Inhibiting SOX18 with propranolol restores vascular integrity in NR2F2-driven malformations

Genomics has advanced our ability to identify disease-causing mutations, but translating this information into treatments remains challenging, particularly for rare genetic diseases. Key challenges remain, including understanding how variants of unknown significance (VUS) disrupt molecular and cellular function and how to treat perturbed physiology. Here, we identify a de novo heterozygous mutation in the NR2F2 gene, a regulator of venous endothelial cell identity, which causes an orphan paediatric syndrome, characterized by leaky, aberrant vascular development. Functional validation in human embryonic stem cells carrying the proband’s mutation uncovers venous differentiation defects.

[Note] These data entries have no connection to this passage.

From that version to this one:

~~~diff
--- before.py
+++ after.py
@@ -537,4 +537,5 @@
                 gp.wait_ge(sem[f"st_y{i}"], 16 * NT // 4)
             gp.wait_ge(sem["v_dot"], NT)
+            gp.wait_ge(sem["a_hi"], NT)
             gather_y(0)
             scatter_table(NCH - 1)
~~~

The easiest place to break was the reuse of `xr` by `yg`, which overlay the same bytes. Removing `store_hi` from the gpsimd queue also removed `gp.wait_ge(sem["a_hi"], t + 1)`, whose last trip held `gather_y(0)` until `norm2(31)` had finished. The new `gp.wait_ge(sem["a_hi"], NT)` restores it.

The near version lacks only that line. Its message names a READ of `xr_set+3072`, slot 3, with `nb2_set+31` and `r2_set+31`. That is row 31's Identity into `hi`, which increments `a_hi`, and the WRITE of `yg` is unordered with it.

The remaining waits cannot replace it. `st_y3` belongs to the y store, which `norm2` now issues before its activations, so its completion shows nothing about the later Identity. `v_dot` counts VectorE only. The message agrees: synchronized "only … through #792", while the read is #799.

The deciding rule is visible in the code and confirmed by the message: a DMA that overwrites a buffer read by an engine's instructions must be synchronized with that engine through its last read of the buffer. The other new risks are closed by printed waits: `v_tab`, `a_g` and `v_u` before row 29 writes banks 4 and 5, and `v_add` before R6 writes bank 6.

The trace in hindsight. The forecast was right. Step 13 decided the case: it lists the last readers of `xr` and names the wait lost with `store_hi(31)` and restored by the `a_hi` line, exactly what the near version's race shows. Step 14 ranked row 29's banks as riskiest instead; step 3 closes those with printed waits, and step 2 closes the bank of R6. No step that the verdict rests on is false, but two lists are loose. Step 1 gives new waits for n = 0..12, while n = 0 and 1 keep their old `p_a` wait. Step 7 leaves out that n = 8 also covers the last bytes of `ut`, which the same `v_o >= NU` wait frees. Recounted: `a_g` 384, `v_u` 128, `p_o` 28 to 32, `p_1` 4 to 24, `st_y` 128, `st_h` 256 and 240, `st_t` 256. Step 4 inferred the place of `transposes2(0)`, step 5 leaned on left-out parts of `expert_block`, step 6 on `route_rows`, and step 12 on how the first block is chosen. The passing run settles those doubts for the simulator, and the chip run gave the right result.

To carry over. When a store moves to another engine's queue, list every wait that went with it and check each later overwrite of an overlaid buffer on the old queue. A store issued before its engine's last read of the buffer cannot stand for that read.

NR2F2 is a nuclear receptor that can form dimers and recruits other transcription factors to modulate the venous gene expression program. Through in silico modelling and live-cell molecular imaging, we demonstrate that the NR2F2 variant protein is hypermobile, unable to form homodimers, and fails to recruit a critical partner, SOX18, thereby disrupting the venous transcriptional program. Multi-omics analysis further identifies an opposing yet coordinated regulation of common target genes by SOX18 and NR2F2 in venous endothelial cells. Here, we posit that inhibiting SOX18 activity may mitigate NR2F2 dysfunction. Remarkably, SOX18 pharmacological blockade shows a rescues NR2F2 loss-of-function in hESC-derived venous endothelial cells. Treatment with an FDA-approved drug known for its off-target SOX18 inhibition led to significant reduction in haemorrhaging resulting in a significant increase in quality of life. This proof of concept identifies a postnatal therapeutic window, coinciding with vascular plasticity during organ maturation that can be leveraged to manage vascular anomalies through successful drug repurposing.